Chen deliberately sets I Love My Mum in a city that has been corrupted by the lust for wealth. The opening paragraph establishes the context after the police captain has been too zealous in his ‘cleaning-up’ operation. His superior reprimands him, saying: ‘The sex industry is a pillar of our city’s economy. Do you want us to get rich? Well, a city has to rely on whatever resources it has. What we have here is prostitutes.’

The murderer’s ‘amoral’ reasoning, far from being aberrant, echoes:that of the captain.

 ‘Morality?’ He laughed coldly. ‘Morality is for those who have enough ...’

Chen’s China is a society where rank crimes such as the Tiananmen killings and the Cultural Revolution have gone unacknowledged, leaving a corrupting stench. When the neighbours in the story visit the house and the mother blocks the doorway, they comment that a sour smell seeped out from behind her body.

In Chen’s analysis, it is natural that political crimes should find their parallel in the sexual realm. For Chen, China is held back by a pathological inability to acknowledge wrongdoing. As the police captain reflects: … how often do we think about our souls? We continue on our individual paths to destruction. At the very start of the story, Chen makes it clear that the captain’s job is as much to cover up crimes as to uncover them: we first encounter him not arresting suspects but letting them go. Later, the murderer senses that the authorities do not really want to confront his crime of killing his mother. They are ready to downplay what he has done, to find excuses rather than confront the horrors of our human nature.

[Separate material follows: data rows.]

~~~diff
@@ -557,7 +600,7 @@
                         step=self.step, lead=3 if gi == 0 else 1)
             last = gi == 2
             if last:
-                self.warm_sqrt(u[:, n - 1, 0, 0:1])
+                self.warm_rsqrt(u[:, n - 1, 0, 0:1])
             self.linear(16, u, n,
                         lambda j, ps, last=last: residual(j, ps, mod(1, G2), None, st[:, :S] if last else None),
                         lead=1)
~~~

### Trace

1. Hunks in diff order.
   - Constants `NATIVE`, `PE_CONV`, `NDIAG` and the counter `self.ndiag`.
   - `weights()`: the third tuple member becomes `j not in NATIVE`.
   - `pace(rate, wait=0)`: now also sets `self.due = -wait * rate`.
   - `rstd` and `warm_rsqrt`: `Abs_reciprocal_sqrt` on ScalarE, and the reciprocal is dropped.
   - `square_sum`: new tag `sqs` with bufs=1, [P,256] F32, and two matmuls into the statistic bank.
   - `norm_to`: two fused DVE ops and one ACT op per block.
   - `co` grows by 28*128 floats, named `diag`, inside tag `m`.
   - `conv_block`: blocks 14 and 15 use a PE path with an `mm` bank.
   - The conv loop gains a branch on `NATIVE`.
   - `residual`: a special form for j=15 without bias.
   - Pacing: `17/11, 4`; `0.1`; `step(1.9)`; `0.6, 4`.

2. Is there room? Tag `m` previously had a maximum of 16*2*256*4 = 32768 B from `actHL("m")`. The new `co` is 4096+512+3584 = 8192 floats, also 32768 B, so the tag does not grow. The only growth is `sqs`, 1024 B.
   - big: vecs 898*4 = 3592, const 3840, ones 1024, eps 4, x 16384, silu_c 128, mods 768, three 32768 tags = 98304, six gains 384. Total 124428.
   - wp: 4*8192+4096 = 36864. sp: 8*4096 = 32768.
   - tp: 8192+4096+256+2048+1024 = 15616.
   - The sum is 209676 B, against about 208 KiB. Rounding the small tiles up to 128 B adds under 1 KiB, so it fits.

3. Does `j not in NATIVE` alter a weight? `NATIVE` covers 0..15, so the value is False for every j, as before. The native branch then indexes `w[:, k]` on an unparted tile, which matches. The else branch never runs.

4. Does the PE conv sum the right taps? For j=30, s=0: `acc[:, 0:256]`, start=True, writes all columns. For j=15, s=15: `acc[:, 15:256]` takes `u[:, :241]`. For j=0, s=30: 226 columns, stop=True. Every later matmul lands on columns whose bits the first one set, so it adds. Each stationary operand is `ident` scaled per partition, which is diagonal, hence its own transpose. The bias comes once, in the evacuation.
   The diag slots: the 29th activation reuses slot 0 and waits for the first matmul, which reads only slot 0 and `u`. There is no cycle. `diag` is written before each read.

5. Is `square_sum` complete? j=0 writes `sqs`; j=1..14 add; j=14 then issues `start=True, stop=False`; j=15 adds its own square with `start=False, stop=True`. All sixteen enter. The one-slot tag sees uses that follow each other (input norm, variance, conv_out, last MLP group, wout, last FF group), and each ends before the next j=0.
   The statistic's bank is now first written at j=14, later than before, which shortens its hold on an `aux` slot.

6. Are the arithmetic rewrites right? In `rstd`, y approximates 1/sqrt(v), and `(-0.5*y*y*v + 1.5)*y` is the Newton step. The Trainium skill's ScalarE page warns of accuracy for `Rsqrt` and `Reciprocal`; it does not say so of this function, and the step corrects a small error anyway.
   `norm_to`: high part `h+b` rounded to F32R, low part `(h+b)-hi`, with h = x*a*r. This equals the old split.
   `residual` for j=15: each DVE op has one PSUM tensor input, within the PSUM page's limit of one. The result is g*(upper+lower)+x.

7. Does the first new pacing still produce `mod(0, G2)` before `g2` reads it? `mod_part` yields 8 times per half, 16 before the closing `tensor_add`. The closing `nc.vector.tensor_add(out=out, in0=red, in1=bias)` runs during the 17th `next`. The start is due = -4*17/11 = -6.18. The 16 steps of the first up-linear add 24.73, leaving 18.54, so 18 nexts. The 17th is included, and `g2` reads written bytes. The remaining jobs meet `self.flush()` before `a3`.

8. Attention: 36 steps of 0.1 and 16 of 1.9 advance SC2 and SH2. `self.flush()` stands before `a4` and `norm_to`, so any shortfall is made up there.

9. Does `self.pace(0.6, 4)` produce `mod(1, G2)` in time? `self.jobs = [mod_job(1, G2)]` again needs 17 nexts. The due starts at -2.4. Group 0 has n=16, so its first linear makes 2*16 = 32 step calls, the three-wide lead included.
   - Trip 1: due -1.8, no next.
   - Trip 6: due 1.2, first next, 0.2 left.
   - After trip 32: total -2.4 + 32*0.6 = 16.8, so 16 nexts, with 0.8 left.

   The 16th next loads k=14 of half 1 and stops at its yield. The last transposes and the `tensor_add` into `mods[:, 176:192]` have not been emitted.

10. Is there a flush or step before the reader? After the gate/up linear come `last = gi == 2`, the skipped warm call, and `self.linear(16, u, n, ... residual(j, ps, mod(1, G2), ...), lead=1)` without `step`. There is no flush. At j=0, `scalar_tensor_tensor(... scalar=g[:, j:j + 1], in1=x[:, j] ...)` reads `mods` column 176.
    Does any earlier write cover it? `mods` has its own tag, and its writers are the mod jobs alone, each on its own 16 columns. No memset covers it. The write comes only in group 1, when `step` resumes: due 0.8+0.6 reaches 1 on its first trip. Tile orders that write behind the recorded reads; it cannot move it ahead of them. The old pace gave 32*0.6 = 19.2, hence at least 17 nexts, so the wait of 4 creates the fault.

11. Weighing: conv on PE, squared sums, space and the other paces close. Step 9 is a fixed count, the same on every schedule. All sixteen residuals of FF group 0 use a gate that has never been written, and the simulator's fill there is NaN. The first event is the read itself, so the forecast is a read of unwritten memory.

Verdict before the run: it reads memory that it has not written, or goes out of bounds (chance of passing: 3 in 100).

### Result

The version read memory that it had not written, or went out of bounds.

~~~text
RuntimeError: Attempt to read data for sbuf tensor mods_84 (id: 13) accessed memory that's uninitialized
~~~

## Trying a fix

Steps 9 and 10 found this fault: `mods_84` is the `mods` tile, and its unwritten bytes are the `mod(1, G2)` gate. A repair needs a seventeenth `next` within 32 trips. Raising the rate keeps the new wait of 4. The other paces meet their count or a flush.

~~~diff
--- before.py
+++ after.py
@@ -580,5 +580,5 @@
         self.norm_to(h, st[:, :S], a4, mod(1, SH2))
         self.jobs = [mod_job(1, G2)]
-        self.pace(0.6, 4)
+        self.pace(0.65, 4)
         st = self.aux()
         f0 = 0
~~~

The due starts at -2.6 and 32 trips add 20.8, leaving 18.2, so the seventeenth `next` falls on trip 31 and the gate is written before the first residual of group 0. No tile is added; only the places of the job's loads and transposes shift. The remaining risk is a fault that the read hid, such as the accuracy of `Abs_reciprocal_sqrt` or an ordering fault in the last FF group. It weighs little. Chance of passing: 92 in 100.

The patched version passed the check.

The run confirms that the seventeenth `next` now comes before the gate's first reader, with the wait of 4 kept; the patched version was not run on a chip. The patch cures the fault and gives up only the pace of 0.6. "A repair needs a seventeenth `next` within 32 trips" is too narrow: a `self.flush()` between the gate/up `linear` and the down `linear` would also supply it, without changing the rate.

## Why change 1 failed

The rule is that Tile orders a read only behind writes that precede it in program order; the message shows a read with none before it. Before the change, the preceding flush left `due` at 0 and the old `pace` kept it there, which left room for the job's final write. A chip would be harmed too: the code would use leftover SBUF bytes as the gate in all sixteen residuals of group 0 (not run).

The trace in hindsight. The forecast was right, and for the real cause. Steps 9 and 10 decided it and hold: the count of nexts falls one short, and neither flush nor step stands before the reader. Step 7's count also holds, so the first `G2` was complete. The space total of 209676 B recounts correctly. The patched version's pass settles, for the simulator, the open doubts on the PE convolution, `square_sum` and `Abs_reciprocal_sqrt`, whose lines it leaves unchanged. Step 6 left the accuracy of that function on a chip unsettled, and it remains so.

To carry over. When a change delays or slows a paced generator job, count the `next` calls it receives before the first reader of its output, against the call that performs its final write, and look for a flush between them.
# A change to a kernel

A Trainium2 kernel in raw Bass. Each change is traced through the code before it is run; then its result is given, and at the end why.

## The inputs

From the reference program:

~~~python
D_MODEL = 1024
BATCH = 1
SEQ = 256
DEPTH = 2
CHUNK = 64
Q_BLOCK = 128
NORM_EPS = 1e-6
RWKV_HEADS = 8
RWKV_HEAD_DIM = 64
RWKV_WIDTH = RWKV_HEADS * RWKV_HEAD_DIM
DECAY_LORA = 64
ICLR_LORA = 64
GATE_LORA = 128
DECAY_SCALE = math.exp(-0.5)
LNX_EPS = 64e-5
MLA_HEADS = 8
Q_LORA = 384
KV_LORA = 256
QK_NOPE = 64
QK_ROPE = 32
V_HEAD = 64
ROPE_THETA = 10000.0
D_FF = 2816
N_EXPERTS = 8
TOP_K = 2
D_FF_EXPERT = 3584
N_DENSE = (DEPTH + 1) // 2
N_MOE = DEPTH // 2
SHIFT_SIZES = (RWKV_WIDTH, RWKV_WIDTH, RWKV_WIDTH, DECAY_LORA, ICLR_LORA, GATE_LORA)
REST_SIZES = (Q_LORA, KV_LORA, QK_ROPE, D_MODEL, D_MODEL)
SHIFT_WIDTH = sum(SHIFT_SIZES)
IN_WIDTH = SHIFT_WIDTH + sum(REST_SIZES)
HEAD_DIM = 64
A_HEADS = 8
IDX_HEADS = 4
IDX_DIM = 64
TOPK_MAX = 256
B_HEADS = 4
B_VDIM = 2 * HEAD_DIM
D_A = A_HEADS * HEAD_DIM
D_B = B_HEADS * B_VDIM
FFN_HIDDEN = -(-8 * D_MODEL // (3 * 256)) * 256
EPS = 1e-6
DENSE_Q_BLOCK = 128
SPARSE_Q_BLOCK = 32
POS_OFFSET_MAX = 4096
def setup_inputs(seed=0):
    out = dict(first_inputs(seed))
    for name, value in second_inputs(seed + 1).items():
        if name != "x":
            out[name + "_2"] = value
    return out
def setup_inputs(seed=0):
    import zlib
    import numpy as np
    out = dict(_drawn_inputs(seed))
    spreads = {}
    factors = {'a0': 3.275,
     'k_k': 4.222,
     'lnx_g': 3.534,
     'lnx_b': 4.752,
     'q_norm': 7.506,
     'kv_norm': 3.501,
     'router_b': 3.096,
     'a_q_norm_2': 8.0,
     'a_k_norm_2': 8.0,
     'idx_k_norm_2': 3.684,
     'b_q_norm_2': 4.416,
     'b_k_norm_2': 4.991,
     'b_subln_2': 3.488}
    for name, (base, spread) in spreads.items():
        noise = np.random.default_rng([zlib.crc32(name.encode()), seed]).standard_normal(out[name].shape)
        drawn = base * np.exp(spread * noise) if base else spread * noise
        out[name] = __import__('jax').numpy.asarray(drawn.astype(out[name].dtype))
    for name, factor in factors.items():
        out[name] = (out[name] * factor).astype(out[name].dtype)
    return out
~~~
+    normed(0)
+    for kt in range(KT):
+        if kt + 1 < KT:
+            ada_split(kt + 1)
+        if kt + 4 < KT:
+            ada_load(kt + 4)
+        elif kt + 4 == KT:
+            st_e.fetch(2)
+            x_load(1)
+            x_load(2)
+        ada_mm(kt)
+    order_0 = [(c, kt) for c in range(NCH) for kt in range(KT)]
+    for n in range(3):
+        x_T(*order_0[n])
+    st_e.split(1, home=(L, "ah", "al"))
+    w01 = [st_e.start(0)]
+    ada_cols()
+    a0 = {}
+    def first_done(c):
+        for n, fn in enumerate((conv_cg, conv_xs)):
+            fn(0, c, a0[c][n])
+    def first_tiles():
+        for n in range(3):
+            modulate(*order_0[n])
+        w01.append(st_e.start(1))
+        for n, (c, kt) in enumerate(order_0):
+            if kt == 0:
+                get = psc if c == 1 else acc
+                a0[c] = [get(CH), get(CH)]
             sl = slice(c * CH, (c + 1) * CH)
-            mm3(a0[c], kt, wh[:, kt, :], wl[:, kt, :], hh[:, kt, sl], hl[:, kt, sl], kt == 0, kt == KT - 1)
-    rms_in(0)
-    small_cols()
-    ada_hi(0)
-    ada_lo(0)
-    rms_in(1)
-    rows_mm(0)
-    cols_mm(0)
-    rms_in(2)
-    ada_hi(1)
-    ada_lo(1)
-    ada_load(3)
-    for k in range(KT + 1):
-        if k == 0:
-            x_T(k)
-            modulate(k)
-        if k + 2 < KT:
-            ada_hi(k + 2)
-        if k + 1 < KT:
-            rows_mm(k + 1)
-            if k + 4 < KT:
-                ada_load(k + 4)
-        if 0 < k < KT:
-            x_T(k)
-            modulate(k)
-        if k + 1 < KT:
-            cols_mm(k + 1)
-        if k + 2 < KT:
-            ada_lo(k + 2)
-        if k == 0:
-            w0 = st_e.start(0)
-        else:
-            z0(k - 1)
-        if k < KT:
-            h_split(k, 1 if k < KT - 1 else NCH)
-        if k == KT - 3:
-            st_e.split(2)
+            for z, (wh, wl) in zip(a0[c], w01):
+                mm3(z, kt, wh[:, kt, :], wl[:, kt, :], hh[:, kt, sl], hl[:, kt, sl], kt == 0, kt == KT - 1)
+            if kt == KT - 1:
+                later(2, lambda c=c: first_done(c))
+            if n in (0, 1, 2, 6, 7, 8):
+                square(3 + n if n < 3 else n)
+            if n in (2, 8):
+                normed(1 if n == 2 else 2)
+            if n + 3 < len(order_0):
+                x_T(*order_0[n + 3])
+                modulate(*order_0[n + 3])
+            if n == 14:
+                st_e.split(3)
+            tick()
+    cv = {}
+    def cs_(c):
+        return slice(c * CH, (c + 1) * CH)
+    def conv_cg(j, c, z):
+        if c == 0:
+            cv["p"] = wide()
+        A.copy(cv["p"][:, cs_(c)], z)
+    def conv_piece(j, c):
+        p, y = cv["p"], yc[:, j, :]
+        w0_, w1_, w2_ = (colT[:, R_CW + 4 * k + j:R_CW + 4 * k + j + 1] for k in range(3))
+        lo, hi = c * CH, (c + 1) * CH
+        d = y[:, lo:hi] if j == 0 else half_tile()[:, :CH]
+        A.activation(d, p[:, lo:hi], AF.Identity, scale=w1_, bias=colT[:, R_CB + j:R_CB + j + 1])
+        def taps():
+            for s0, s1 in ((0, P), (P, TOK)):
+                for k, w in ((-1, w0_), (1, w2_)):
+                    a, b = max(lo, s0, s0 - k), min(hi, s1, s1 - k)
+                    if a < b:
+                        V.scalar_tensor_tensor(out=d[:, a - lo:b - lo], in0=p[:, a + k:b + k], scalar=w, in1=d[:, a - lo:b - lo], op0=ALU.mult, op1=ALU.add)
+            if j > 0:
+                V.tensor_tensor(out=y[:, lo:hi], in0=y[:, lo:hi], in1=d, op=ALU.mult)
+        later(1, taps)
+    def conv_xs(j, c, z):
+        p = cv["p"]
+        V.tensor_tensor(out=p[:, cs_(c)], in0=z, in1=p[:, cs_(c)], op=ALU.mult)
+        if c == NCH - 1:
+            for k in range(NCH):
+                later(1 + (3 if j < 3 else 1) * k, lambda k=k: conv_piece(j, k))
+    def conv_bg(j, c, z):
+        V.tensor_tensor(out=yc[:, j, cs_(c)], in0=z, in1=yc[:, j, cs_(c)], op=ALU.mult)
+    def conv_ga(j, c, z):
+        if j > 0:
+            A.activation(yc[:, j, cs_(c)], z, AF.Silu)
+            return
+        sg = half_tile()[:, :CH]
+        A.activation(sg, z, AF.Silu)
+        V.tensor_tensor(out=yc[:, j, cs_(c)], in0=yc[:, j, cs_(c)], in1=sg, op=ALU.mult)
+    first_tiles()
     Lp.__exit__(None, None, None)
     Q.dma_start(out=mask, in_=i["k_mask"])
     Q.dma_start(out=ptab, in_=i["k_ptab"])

In Chinese society, Chen argues, there is no interest in truth; only in ‘business as usual’. Indeed, Chen shows that language itself is primed to deflect and conceal reality: the phrase ‘talking nonsense’ is used by all three main characters to deflect unpleasant realities. In Chen’s view, one symptom of this lack of moral awareness is failure to confront one’s true sexual desires, as when the police captain refuses to admit that he masturbates:

I had done often, of course …  But to his face I lied. I am a cop, I couldn’t admit to that.

Despite appearances then, I Love My Mum is very much a political novel. For Chen, in a China groaning with hidden corruption, the ‘morality’ of the narrator lies precisely in his eventual willingness to admit to his foul deeds, to shout them out. In Chen’s view, this kind of honesty is the best that can be hoped for in China at this time, and marks the beginning of a ‘human awareness’. Chen thus draws back from Foucault’s contention that ‘human nature’ is a bourgeois construct, and remains invested in a concept of the human which, however problematic epistemologically, remains the foundation of resistance to power.

Chen’s refusal to compromise has bound him in a lifelong love–hate relationship with the Chinese authorities. One suspects that Chen obtains a measure of satisfaction from it, as he once wrote the following: ‘In this sort of country where there is no hope, to continue to seek the courage to keep living is precisely to embrace an S&M relationship where one finds pleasure in being abused’. Yet this tension continues to fuel the creativity of an important voice of conscience in contemporary China. Chen Xiwo’s powerful works are an urgent cry for China to confront its social and political ills, and for his readers to acknowledge their most subversive desires.